En su segunda visita al Parque de El Majuelo Iván Lins volvió a hacer asomar alguna banderas brasileras para que se sintiese como en casa. Nuestras importaciones habituales de aquel gran país son de futbolistas y músicos, y mientras uno de los primeros está en todos los telediarios porque se va, en Almuñécar se saludaba la llegada de Iván Lins agitando los colores verde-amarillos. Jazz en la Costa está organizado por El Área de Cultura de la Diputación provincial, el Ayuntamiento sexitano contando con la colaboración de la Junta de Andalucía y el patrocinio de Cervezas AlhambraPese a no formar parte de la cara más conocida de la música brasileña, Iván Lins puede considerarse sin lugar a dudas uno de los referentes del Olimpo de la bossa nova, que estos días cumple ya medio siglo de existencia, y también uno de los brasileños que más cobra de derechos de autor ya que sus canciones han tenido centenares de versiones, cosa, esta última, que él mismo recordó sin pudor en escena.

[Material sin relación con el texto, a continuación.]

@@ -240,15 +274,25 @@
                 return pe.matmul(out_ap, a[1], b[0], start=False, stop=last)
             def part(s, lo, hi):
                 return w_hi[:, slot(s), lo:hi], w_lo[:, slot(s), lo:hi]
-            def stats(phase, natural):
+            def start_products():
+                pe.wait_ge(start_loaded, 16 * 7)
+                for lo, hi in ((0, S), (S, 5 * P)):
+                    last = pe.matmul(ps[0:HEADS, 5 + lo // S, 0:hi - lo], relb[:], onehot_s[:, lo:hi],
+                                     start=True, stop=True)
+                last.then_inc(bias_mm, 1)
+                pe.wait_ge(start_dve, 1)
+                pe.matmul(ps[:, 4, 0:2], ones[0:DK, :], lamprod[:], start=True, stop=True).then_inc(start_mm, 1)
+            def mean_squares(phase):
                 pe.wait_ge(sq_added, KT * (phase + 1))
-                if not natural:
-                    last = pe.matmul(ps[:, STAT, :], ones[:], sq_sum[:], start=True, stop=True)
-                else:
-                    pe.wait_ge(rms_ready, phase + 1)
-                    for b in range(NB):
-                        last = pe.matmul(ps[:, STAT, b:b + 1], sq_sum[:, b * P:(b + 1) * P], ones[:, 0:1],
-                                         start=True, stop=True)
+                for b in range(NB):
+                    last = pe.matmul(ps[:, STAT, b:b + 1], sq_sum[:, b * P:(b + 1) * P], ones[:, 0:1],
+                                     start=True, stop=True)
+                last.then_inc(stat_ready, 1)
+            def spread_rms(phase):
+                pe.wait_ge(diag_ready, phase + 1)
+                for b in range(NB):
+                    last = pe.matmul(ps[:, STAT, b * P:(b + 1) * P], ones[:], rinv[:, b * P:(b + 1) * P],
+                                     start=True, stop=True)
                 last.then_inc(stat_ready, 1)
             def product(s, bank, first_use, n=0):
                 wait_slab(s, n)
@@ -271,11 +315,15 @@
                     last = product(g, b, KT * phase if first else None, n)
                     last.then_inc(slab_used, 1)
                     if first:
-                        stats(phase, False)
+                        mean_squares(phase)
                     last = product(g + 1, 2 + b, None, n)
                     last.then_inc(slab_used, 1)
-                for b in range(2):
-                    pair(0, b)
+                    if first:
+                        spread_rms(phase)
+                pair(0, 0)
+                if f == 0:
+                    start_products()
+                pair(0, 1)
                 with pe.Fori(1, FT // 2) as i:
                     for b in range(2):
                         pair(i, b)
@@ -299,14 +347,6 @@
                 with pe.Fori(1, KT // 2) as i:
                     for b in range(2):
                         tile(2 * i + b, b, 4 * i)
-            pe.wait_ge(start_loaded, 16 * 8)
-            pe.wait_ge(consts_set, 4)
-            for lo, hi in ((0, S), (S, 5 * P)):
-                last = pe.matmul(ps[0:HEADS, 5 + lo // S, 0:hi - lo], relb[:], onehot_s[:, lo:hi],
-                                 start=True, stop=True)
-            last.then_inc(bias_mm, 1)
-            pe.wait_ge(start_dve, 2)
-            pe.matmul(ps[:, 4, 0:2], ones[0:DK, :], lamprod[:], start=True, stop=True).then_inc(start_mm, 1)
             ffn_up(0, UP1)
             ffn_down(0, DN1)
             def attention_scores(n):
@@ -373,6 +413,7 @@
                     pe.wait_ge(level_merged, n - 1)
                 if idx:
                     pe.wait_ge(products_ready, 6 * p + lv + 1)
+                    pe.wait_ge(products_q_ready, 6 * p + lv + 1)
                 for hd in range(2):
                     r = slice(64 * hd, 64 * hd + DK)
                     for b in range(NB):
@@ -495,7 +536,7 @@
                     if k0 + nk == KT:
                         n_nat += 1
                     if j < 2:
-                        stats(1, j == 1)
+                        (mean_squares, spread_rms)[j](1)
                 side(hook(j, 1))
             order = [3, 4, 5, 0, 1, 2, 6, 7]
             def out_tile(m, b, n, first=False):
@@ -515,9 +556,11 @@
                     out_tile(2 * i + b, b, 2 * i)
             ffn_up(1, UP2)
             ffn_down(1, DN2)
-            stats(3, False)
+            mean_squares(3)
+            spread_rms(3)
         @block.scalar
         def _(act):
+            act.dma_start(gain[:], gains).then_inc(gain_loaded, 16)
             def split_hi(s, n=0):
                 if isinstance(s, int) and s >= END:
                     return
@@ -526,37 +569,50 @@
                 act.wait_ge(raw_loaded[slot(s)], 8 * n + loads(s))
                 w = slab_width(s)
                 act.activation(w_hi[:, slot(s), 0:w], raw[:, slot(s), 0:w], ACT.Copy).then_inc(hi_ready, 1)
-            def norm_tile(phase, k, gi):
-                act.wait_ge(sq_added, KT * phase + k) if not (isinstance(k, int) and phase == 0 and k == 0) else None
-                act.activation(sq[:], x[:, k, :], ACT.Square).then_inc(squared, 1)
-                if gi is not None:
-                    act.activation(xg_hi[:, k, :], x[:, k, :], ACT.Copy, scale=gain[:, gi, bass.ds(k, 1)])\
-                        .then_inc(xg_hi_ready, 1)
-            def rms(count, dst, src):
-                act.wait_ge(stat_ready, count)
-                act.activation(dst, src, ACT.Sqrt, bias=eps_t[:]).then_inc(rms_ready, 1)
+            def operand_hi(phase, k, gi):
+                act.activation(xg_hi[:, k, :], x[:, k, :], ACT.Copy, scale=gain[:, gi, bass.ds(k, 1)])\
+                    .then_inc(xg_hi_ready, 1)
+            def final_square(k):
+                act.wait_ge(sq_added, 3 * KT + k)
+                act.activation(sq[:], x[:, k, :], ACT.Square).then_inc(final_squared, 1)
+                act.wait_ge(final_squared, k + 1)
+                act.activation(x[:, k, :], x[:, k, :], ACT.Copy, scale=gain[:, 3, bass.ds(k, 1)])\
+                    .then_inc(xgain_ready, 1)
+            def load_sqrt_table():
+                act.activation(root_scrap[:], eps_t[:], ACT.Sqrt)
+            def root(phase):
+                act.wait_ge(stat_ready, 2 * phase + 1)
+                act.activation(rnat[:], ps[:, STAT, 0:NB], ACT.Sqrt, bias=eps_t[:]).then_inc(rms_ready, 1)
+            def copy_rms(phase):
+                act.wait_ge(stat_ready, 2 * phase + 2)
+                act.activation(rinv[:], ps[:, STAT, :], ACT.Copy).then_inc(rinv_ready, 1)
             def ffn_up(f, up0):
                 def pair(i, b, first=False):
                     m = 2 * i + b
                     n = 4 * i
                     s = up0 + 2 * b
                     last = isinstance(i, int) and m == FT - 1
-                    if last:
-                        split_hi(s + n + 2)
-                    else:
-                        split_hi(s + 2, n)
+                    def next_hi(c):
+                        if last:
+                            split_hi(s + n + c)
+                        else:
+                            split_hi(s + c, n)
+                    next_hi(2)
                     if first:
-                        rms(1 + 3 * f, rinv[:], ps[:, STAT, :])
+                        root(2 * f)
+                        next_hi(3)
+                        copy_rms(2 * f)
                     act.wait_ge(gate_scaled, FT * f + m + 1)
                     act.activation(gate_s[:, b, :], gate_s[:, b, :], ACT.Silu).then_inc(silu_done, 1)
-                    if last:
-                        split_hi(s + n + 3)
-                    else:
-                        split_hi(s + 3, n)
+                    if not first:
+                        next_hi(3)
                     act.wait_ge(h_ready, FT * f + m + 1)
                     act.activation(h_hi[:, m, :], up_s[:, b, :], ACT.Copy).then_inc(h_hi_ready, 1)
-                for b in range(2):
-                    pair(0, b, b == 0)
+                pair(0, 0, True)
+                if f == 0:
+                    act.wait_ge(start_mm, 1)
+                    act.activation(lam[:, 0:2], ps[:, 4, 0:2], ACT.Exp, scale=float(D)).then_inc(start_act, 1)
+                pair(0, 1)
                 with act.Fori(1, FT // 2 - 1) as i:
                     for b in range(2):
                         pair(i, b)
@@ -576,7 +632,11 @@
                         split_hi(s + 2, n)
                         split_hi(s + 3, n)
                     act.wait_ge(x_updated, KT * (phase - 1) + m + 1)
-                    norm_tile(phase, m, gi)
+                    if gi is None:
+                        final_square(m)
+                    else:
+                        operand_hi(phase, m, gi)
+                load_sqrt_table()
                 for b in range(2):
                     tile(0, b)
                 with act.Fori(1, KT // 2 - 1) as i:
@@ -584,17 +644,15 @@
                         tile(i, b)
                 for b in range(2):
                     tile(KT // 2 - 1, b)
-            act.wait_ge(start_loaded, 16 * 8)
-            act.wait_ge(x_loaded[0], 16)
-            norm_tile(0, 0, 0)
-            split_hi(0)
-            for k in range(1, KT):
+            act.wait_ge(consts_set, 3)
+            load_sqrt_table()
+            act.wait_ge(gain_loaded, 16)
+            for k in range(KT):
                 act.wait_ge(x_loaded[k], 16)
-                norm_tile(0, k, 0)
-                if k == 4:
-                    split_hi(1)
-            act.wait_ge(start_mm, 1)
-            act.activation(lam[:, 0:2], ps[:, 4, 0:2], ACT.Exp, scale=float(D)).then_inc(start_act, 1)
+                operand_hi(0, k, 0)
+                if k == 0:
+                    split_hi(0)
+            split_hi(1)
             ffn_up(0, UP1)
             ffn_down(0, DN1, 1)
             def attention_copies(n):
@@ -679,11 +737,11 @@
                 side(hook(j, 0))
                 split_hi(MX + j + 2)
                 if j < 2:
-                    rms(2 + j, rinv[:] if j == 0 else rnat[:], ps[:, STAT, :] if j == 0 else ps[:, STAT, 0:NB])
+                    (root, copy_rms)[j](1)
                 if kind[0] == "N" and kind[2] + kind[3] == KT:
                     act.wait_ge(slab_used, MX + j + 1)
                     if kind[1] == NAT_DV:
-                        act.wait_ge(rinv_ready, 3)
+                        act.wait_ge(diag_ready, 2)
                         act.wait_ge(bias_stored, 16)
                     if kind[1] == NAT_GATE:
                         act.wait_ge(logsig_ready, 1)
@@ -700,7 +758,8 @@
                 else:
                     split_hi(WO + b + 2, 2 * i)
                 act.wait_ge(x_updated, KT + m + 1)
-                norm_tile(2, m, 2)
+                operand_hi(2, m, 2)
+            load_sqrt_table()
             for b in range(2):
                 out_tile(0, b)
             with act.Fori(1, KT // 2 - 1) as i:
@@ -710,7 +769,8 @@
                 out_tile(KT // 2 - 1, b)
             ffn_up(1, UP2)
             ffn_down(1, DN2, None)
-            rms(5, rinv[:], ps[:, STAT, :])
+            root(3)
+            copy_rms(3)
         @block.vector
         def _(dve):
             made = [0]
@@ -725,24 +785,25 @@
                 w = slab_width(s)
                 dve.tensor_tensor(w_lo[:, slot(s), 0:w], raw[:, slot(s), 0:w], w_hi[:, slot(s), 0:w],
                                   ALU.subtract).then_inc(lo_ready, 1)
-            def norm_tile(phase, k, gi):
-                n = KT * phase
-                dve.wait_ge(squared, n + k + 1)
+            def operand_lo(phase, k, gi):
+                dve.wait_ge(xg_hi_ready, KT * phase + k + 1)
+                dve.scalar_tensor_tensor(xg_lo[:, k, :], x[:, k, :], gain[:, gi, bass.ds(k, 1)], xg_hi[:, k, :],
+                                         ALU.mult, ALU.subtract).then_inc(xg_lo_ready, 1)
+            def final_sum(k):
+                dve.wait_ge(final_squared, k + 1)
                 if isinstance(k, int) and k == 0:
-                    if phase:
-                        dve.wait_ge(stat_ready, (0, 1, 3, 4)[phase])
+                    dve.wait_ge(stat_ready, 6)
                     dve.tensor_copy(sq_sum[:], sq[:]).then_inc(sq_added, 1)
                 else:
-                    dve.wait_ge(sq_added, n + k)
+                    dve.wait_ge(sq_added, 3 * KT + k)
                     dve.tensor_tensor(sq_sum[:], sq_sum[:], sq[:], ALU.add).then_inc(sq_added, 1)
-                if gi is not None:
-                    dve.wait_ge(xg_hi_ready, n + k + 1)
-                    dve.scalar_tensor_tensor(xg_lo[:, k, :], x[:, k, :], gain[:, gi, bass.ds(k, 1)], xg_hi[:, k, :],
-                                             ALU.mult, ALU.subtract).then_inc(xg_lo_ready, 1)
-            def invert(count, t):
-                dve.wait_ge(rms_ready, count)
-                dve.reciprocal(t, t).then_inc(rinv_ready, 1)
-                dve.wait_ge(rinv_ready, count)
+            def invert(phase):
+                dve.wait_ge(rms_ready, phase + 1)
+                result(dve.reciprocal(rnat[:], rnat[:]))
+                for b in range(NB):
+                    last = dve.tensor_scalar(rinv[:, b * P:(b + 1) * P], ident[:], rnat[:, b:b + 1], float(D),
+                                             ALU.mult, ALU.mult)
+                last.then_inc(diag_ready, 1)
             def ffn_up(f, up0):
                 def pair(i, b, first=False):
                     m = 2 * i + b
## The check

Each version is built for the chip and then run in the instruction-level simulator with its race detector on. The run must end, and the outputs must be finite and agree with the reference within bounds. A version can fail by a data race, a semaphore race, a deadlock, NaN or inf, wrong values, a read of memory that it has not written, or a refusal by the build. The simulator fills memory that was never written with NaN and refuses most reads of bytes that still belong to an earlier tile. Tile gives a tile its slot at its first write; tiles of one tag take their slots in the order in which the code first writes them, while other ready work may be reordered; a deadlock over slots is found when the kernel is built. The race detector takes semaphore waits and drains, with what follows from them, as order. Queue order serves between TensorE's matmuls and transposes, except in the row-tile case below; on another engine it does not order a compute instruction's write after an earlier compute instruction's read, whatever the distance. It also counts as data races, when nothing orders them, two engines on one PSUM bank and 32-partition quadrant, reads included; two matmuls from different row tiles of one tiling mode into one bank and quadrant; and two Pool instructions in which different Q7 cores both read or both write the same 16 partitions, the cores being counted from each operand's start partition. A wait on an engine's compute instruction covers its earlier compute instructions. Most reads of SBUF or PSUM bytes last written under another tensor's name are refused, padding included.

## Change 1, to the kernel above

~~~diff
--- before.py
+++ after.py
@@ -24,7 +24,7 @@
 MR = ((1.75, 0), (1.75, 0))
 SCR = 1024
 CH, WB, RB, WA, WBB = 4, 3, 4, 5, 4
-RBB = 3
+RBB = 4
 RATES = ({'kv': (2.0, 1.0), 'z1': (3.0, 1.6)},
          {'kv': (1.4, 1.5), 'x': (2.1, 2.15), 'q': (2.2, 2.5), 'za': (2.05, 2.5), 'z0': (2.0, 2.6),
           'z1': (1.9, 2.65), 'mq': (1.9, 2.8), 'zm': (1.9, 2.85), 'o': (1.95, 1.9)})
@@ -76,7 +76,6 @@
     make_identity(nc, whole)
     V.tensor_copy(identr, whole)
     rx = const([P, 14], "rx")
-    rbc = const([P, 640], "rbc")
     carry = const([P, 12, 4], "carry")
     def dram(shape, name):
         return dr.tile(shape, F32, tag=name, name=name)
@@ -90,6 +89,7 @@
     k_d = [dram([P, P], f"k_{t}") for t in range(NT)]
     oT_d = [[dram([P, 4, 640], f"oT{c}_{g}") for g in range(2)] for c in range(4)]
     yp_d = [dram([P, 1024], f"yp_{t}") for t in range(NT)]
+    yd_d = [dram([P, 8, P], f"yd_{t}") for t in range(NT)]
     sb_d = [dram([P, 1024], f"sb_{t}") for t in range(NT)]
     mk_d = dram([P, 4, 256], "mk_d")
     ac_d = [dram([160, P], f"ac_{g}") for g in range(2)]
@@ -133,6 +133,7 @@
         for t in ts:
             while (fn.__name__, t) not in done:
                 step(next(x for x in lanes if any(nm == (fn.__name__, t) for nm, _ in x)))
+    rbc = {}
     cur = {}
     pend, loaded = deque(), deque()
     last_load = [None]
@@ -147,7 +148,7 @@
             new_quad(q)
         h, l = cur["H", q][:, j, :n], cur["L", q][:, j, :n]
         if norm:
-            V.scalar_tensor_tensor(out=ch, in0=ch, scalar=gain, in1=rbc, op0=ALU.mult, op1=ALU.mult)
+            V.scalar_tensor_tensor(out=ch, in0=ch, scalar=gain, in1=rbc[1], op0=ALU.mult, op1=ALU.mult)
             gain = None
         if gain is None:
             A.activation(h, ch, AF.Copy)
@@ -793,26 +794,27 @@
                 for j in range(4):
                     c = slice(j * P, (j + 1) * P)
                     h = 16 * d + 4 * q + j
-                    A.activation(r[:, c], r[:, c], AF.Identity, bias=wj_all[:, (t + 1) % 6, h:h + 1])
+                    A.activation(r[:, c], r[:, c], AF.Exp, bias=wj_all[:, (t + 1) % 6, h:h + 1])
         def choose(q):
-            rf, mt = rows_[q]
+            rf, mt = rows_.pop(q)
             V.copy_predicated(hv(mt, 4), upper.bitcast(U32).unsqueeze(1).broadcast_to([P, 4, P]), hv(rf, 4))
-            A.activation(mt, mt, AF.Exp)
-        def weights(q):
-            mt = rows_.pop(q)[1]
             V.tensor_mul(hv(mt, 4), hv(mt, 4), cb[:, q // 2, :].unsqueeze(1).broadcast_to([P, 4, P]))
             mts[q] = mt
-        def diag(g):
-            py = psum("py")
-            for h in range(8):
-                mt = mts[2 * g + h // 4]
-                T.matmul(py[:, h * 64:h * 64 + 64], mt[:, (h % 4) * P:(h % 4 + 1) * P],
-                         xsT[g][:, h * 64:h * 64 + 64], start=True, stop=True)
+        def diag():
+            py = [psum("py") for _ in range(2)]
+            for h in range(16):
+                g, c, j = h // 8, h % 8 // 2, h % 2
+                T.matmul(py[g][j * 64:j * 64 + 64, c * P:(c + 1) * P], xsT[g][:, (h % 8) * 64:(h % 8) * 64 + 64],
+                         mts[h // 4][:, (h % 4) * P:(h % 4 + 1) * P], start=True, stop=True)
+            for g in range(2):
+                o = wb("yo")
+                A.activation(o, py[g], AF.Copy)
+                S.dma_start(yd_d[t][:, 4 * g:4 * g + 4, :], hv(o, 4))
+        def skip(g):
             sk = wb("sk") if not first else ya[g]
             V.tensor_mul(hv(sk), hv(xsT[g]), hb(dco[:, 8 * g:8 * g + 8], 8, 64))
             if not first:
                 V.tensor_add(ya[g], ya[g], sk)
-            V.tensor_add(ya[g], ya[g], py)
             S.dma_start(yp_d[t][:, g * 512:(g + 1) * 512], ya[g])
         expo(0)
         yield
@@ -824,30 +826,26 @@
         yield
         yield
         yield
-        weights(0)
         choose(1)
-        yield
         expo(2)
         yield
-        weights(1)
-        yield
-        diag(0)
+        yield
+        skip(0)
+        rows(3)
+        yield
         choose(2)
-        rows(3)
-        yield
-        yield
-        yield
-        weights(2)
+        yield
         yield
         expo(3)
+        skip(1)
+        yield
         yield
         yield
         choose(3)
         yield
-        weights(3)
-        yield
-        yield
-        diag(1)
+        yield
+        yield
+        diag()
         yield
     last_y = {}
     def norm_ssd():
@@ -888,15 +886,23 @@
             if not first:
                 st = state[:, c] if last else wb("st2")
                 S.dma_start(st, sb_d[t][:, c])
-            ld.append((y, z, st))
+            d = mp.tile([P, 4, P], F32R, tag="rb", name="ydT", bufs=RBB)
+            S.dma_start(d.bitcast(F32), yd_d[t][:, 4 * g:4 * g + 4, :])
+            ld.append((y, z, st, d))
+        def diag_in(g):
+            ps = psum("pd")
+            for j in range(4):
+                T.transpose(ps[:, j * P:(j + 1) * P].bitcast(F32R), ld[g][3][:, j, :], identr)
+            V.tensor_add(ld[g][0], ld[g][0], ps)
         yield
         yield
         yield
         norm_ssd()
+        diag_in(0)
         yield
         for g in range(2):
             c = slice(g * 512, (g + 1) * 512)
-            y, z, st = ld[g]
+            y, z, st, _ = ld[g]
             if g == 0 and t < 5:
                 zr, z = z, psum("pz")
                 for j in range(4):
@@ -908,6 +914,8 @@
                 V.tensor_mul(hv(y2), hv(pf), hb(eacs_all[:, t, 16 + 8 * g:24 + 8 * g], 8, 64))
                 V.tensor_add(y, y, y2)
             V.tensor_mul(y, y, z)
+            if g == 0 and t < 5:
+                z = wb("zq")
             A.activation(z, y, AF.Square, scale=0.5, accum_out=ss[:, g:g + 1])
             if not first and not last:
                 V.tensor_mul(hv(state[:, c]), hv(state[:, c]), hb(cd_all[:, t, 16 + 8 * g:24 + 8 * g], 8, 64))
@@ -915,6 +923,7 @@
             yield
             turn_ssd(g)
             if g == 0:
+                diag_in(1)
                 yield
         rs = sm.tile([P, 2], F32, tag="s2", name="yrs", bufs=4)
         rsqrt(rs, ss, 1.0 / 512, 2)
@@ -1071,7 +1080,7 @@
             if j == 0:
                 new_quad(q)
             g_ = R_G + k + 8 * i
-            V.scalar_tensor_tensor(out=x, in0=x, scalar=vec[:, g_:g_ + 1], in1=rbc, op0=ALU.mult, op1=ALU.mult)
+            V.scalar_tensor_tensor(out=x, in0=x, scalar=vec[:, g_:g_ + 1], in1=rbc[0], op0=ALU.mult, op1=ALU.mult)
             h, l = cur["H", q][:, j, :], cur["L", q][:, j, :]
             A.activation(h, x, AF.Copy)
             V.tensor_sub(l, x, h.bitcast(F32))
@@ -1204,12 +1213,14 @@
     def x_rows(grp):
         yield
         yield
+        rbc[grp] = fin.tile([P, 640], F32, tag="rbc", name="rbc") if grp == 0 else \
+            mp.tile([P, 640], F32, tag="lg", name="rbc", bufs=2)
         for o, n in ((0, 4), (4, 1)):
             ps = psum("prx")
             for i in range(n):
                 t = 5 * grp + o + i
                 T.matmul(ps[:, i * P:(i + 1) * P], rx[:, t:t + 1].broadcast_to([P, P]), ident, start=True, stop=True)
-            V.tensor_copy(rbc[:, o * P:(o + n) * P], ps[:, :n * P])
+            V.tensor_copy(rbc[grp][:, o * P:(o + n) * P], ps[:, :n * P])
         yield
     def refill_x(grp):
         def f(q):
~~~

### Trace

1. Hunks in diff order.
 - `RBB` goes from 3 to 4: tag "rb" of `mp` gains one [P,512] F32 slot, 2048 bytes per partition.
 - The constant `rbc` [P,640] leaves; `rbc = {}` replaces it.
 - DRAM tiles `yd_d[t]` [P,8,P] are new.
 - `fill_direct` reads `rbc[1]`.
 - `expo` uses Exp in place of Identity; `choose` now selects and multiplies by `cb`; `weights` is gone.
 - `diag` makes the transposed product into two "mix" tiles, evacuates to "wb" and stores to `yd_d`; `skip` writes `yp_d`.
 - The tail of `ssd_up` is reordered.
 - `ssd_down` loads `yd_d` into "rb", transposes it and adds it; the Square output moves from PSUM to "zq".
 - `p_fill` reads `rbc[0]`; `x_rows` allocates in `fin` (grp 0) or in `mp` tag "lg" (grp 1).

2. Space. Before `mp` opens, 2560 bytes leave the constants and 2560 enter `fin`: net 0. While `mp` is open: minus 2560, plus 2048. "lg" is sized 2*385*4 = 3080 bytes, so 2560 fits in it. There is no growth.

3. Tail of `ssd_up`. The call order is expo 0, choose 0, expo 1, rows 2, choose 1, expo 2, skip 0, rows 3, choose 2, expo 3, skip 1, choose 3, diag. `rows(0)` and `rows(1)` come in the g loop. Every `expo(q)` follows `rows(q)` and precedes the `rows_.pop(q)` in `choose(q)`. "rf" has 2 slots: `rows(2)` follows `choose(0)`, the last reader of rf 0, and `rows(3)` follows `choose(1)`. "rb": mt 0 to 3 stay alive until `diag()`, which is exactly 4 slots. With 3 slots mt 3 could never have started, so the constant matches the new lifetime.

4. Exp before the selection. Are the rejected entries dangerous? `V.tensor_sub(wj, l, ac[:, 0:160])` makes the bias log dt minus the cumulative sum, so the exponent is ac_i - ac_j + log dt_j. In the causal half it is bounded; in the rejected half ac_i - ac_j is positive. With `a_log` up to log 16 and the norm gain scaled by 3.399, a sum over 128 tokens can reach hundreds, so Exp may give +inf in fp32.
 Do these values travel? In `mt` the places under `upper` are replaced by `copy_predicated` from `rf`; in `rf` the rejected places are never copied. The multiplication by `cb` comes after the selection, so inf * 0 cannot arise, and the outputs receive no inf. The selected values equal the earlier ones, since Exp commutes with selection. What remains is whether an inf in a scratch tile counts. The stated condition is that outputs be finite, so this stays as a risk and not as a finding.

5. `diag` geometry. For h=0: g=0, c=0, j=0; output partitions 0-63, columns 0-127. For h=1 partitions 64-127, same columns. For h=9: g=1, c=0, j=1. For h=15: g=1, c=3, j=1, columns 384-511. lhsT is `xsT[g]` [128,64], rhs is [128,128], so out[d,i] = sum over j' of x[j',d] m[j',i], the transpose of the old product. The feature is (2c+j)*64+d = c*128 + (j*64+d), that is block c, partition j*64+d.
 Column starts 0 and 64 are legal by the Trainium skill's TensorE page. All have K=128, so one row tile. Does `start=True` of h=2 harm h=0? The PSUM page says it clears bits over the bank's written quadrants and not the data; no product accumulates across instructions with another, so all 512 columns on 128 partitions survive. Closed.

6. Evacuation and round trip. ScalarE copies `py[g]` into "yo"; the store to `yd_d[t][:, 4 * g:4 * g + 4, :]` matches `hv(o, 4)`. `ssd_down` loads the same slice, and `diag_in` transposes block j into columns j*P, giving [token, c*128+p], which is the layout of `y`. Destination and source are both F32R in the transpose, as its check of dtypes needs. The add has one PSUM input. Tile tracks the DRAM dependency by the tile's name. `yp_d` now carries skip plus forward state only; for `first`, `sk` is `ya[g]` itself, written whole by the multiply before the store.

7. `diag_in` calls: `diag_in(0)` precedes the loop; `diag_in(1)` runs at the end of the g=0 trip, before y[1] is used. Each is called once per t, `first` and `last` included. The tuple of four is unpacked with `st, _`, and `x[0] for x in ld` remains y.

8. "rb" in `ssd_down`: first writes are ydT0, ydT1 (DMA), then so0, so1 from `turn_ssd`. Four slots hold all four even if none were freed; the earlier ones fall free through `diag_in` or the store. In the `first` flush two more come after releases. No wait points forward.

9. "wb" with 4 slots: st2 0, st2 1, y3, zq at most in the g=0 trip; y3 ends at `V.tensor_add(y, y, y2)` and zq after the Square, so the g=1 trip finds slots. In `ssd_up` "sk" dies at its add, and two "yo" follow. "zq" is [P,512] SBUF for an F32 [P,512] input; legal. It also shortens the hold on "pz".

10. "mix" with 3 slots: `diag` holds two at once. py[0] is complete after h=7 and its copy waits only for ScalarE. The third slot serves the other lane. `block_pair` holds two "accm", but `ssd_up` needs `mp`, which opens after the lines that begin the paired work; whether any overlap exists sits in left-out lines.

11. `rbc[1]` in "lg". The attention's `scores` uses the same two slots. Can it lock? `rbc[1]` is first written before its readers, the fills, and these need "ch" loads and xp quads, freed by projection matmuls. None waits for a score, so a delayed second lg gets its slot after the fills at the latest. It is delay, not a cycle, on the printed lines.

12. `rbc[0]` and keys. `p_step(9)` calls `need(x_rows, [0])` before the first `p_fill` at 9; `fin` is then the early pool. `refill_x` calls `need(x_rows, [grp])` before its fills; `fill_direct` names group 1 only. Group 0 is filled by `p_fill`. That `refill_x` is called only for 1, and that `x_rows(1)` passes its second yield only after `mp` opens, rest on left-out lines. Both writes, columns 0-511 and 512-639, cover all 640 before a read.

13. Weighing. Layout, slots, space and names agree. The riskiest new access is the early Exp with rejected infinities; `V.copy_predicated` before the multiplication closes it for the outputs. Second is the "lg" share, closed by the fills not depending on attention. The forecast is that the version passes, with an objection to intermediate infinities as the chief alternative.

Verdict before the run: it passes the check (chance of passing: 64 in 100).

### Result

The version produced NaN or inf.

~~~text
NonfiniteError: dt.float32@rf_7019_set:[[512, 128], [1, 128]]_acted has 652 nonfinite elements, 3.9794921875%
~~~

En esta gira que está realizando ha tenido dos compañeros ilustres, el primero el guitarrista Romero Lumbambo, también mano derecha de Dianne Reeves en su experiencia acústica «Strings Attached» del año pasado, y otra la bellísima Nnena Freelon, que también estuvo en Almuñécar cuando tenía quince años menos. Lumbambo no está en estos últimos conciertos de su tour, ocupando su espacio sonoro el guitarrista Leonardo Amuedo. Aunque la asociación con la Freelon arrancó en España por sugerencia de su manager americano común (a lo que el de Copacabana, siempre abierto a todo tipo de experiencias no puso objeciones) y el primer concierto juntos, sin ensayar, lo dieron en Peñíscola la semana pasada, a Jazz en la Costa llegaron afortunadamente con el guión más trabajado.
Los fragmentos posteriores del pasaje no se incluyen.